Going Green in a Big City

A conservation group is encouraging city kids to learn about the great outdoors.

Shelby:┬áMore than three-quarters of the world’s population lives in cities now. And while many, like New York City, have abundant green spaces, those parks are not exactly the same as mountains or woods. That is why some city teens said goodbye to skyscrapers and headed for the great outdoors over the summer.

Teens: One, two, three!

Shelby: These are city kids.

“Just grab the whole handful.”

Shelby: And this is the Mashomack Preserve.

“I would describe it as one of the world’s natural wonders.”

Shelby: It is also home to Leaders in Environmental Action for the Future, also known as LEAF.

With eighty percent of the world’s population living in cities, most young people can identify over a thousand corporate logos but fewer than ten plants and animals.

“So, we just flip it over here like this.”

Teen: I never really loved the environment. I was more of a city girl.

Shelby: That is why the nature conservancy invites urban students from environmental high schools to apply for the LEAF Program, a month-long paid internship on one of nineteen nature preserves across the country.

Teen: Come on fishy fishy fishy fishy!

Shelby: Interns track salmon in Washington State; plant nurseries in Hayden, Colorado; build rainwater gardens in New Jersey; and the list goes on.

“Ok. So, I’m set to give you another set of measurements.”

Teen: I always wanted to be a cop, which would protect people, I guess, but it would be better to be outdoors all the time protecting nature.

“It is a pretty simple concept: people protect the things that they love.”

“So, when we pull this lead line, we try to keep it low, otherwise, if it’s not at the bottom, the fish are going to go under it.”

Shelby: A simple concept that has led to some big results. One-third of all LEAF graduates go on to pursue environmental careers.

Teen: And I got what I think is a flounder fish.”

“Flat one. Let’s see. Yep, that’s a starry flounder.”

Shelby: And the experience stays with LEAF alums long past high school.

Teen: If it wasn’t for the initial program back when I was a junior in high school, I’m not sure if I would have progressed to where I am today.

“So, we’re going to recommend a drainage study.”

Shelby: Orlando Reyes is an urban planner in Florida, specializing in green transportation solutions.

Orlando Reyes: I knew that was what I wanted to pursue as a career because it bridged my environmental interests with my pursuit to improve the quality of life in cities.

Shelby: The government is banking on more teens choosing to pursue careers protecting the environment.

“What we have to do is make the connection between high-tech careers and caring for the planet. You can have a really thriving economy, but it is going to require engineers and scientists and mathematicians who think of solutions to environmental problems before they even start.”

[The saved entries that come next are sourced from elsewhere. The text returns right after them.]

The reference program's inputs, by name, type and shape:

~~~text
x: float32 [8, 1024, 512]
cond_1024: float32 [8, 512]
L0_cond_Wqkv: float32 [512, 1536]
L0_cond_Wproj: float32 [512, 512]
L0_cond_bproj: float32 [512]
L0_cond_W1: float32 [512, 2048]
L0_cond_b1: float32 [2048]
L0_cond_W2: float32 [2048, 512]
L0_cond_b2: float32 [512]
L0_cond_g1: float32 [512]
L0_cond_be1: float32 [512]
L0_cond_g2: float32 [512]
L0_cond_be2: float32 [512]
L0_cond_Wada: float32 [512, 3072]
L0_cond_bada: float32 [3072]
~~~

Shelby: Professionals who work in the fields of science, technology, engineering and mathematics, also known as STEM, earn an average of 25% more than their non-STEM counterparts. And the fields themselves are growing at a rate of three times that of non-STEM fields.

“When the LEAF interns go back home, they’re going to look at the trees different. If they did trail maintenance they’re going to look for more trails to walk in Central Park. They’re going to try to bring what they found back home to the city, and just looking at the world in a new whole light.

Shelby: Shelby Holliday, Channel One News.